> [PROBLEM DESCRIPTION]:
In the records below, begin at the line that has "- The load issued" and stop after the line that has "- The rival, a"; quote those lines verbatim and nothing more.

> [RECORDS SUPPLIED]:
□ □ □ □ □ □ □

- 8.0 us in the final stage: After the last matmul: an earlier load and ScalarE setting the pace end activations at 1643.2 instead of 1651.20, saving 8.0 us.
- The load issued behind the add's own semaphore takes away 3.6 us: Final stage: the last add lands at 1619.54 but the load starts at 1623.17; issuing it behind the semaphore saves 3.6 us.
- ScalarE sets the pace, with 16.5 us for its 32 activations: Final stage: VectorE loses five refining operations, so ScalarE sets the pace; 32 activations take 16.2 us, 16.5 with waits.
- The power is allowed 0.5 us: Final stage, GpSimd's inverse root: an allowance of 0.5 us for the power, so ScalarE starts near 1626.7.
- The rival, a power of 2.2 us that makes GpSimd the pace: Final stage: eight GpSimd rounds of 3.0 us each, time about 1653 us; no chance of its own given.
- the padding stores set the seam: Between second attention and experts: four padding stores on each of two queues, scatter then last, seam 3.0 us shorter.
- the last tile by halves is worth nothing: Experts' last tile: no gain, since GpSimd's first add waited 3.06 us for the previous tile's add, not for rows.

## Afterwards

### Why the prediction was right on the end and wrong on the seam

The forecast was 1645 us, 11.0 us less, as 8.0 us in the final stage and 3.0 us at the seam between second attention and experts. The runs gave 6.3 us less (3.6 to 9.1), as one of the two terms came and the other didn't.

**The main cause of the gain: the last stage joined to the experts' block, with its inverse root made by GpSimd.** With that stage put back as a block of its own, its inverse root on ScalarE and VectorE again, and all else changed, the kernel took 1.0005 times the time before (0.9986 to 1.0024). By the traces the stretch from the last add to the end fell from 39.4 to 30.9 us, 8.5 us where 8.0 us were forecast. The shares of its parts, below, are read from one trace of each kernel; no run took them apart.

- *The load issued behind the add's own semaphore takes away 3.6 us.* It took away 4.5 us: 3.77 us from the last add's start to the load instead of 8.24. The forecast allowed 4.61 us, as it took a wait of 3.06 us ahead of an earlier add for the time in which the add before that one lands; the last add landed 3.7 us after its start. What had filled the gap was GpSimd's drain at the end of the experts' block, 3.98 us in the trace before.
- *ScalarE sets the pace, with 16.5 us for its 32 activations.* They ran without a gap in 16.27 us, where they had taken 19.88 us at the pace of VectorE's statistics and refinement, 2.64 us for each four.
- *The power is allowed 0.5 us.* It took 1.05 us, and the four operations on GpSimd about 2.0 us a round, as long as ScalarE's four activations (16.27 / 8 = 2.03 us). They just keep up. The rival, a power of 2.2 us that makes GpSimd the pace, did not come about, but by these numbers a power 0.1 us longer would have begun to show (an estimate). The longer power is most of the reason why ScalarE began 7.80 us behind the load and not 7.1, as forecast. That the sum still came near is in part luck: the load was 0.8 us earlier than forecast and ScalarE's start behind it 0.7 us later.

□ □ □ □ □ □ □

> [COMPLETED TASK]:
- The load issued behind the add's own semaphore takes away 3.6 us: Final stage: the last add lands at 1619.54 but the load starts at 1623.17; issuing it behind the semaphore saves 3.6 us.
- ScalarE sets the pace, with 16.5 us for its 32 activations: Final stage: VectorE loses five refining operations, so ScalarE sets the pace; 32 activations take 16.2 us, 16.5 with waits.
- The power is allowed 0.5 us: Final stage, GpSimd's inverse root: an allowance of 0.5 us for the power, so ScalarE starts near 1626.7.
- The rival, a power of 2.2 us that makes GpSimd the pace: Final stage: eight GpSimd rounds of 3.0 us each, time about 1653 us; no chance of its own given.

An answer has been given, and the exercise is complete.